Conversation
GarethCabournDavies
left a comment
There was a problem hiding this comment.
I think that this looks good, and as you say if defaults are used, it reverts to earlier behaviour, that is good as well
There are a few places where there are minor code-styling changes / questions.
I also don't understand why a couple of line have changes from a variable (len(...)) to a constant (2)
| #keep[args.max_connections//2: -args.max_connections//2] = False | ||
| keep[args.max_connections:] = False | ||
|
|
||
| hp.matches = msorted[keep].copy() |
There was a problem hiding this comment.
Does this array copy not now increase the memory footprint, particularly in the max_connections infinite / default case?
There was a problem hiding this comment.
Actually it's the opposite, otherwise loose reference could keep something in memory when we don't really need it anymore.
There was a problem hiding this comment.
A further clarification may help here. If you just return a view, even if that's all you have, the full array is always kept. I explicitly want the reduced form to be what is stored and not the full array, hence explicitly asking for a new array that contains a copy of what the view pointed to. This means that the original values can be cleaned up by python's garbage collector.
| # Defensive initialization if matches/indices are missing | ||
| if not hasattr(hc, 'matches'): | ||
| hc.matches = numpy.empty(len(self)) | ||
| hc.matches = numpy.empty(2) |
There was a problem hiding this comment.
Im not sure I understand this change
There was a problem hiding this comment.
In truth, I'd like to remove these lines. I can't really figure out why they are needed. The only guess I have is that perhaps there is some boundary issue that this is masking. However, to the point, there is no reason to add these with the full size of the existing bank. Since the information added is meaningless, it ends up being a waste of memory. Putting it at 2 was simply a lazy way to force the correct dimensions.
| parser.add_argument('--tau0-cutoff-frequency', type=float, default=15.0) | ||
| parser.add_argument('--nprocesses', type=int, default=1, | ||
| help='Number of processes to use for waveform generation parallelization. If not given then only a single core will be used.') | ||
| parser.add_argument('--parallel-check', action='store_true', help="Do bank checking parallel, note that this means that proposals WILL NOT be checked against each other.") |
There was a problem hiding this comment.
Could this line be wrapped to match maximum line length requirements?

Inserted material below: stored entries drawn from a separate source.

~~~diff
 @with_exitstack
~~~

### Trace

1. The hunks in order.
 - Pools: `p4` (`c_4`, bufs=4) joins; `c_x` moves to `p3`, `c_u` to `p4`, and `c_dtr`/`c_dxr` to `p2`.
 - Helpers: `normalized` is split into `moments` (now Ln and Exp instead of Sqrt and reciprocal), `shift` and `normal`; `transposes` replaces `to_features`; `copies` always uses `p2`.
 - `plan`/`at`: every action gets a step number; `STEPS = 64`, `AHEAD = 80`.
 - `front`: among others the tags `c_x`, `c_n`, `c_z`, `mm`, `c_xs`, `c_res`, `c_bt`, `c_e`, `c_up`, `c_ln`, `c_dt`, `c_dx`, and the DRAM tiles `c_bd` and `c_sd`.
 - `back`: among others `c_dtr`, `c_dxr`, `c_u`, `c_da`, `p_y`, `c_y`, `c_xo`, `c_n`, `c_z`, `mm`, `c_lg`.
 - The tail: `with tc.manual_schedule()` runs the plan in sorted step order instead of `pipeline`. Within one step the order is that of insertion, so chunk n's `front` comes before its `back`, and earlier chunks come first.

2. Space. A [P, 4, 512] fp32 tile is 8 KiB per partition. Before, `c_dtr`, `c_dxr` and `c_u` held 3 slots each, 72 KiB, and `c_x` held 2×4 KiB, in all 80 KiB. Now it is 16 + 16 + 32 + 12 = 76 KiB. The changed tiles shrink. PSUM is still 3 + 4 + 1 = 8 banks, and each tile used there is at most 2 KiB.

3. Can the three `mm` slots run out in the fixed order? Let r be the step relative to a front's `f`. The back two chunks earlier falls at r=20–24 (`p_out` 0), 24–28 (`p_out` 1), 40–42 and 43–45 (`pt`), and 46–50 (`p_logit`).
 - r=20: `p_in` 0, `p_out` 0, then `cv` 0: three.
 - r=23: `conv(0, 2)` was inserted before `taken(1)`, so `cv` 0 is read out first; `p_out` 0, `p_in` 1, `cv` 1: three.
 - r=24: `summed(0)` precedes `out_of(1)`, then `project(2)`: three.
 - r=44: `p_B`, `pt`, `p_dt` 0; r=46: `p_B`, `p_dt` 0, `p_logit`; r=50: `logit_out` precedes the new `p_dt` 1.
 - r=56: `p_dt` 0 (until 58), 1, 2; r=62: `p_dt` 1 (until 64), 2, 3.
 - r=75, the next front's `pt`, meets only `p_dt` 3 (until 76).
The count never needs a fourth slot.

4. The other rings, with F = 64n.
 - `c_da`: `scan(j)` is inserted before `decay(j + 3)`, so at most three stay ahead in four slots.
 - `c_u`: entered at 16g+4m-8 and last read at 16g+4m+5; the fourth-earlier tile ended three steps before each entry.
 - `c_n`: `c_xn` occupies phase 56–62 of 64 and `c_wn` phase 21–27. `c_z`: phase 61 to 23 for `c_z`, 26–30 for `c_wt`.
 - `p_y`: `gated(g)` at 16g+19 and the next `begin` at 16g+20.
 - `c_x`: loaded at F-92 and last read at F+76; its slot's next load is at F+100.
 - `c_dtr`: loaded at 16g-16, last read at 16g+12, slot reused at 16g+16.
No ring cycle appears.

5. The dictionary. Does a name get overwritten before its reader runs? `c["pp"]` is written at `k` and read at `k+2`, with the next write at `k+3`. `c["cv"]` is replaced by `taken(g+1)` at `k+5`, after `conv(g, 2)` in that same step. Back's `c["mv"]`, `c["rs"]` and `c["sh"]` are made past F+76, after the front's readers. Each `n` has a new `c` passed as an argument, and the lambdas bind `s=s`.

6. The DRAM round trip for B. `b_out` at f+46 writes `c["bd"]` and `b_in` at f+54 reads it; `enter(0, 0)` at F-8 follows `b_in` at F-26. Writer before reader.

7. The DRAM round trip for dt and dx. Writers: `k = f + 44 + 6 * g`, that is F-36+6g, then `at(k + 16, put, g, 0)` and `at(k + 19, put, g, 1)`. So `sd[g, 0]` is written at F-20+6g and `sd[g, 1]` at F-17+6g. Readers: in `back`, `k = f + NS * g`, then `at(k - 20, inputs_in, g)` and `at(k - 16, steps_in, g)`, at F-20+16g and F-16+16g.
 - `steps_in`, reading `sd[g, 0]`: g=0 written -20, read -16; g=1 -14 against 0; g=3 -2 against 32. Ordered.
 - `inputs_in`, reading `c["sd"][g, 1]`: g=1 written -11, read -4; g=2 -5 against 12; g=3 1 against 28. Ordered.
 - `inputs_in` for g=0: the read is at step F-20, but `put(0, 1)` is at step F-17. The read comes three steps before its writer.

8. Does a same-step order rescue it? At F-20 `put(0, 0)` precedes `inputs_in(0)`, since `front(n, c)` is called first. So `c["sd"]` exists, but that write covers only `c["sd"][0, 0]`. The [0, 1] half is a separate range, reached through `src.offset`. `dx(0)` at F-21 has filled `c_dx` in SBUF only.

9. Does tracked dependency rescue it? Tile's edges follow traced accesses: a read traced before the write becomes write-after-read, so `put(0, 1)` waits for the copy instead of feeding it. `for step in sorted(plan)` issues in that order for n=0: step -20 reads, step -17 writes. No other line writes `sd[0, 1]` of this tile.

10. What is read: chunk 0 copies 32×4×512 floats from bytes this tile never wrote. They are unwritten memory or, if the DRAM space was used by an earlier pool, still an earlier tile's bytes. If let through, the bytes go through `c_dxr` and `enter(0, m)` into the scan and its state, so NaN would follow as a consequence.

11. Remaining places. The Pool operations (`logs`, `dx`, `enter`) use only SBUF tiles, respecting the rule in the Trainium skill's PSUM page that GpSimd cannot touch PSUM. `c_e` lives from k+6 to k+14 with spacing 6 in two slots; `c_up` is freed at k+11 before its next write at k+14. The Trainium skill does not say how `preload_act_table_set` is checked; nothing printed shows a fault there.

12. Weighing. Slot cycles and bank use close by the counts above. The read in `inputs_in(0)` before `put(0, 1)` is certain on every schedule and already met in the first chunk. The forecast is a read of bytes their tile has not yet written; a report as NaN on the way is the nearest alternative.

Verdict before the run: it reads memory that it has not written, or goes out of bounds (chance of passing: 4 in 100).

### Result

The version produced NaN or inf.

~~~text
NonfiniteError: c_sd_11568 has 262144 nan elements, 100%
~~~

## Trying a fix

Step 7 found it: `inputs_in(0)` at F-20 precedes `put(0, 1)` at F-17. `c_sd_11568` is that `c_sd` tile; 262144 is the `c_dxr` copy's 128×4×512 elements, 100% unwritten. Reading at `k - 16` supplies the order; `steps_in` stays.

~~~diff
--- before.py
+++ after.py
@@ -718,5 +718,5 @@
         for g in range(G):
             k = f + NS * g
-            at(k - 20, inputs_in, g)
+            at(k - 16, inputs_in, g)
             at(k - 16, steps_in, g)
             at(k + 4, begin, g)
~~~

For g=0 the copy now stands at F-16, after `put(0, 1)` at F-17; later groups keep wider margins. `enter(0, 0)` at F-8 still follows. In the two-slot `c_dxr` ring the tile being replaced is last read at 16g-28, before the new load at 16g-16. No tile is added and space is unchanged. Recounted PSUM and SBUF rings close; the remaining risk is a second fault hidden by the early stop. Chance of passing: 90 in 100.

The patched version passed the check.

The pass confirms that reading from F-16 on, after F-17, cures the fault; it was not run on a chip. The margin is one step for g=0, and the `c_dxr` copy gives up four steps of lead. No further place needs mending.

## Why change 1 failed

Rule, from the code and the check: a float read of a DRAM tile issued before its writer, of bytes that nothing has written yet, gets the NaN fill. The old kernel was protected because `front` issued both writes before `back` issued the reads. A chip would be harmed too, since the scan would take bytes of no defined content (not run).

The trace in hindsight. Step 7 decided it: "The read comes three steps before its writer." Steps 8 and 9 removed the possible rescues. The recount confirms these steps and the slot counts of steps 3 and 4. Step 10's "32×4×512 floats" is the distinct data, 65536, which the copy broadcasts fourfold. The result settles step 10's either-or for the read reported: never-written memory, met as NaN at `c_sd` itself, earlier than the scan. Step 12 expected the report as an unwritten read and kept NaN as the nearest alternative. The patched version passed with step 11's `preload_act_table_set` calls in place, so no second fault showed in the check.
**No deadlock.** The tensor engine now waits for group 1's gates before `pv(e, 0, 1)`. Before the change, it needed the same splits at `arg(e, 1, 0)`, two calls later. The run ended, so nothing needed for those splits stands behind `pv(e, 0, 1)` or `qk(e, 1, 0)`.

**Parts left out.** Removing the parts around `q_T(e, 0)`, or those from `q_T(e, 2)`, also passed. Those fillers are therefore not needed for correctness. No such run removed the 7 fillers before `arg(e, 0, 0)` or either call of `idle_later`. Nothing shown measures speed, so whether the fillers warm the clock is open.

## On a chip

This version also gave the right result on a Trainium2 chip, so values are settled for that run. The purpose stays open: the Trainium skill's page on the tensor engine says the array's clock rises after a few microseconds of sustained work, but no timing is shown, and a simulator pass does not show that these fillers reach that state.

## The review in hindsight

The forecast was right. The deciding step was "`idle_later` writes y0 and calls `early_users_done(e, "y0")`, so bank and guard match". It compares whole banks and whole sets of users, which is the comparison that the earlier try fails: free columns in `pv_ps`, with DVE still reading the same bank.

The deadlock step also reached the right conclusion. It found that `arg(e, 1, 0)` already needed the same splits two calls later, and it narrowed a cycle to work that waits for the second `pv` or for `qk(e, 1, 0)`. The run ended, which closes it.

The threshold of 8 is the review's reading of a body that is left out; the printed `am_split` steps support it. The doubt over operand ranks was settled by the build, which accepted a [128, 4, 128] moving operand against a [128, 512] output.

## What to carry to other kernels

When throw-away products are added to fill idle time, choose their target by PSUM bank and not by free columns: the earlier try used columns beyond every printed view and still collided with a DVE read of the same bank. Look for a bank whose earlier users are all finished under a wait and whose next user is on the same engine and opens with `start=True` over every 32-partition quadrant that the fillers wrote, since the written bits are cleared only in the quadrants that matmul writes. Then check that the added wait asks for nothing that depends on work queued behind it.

| if hp.checked or force_add: | ||
| num_added += 1 | ||
| self.insert(hp) | ||
| self.insert(hp) |
| logging.info("Waveform generation failed!") | ||
| continue | ||
|
|
||
|
@GarethCabournDavies I'll address the style issues before merging. |
Standard information about the request
This is a feature update for pycbc brute bank.
This affects bank generation, so could affect use in all searches, though only indirectly.
Motivation
The main motivation is to improve the computational (both wall clock time and memory use) of pycbc_brute_bank.
Contents
There are three features changes.
The options to do match calculations / proposal point checking in parallel. This does affect the behavior and is not an entirely drop-in option. It enables parallelization by assuming that proposals do not need to be checked against each other. That means if two proposals were identical points, they would both end up getting added to the bank, since no check between them is done. However, I believe that in most cases, this not really a problem. Without this option, requesting multiple cores will only parallelize bank generation as is currently the case. It think that is the safest default for the general case.
Option to limit the amount of store information on the inter-bank matches. (through option --max-connections XX). By default this is set to infinite which matches the old behavior. If set to some number, only the most important matches are actually stored for each template (in the way we do things these are actually the 'low' matches). This means that if you get a particularly large bank, you can avoid being dominated in memory usage by the connections themselves instead of the cached waveforms. There are cases, where this can result in 5-10x memory reduction (again only for a large bank region) without noticeable change to result bank size. It could potentially increase the number of matches required though if set too small.
The option to save the bank even with an early termination. If you send a sigterm or ctrl-c (interrupt) signal to the job, it will now try to intercept this and do an emergency save of the bank.
Links to any issues or associated PRs
This should be merged first #5227
Testing performed
I've verified that by default banks are not modified. The defaults resort to the old behavior.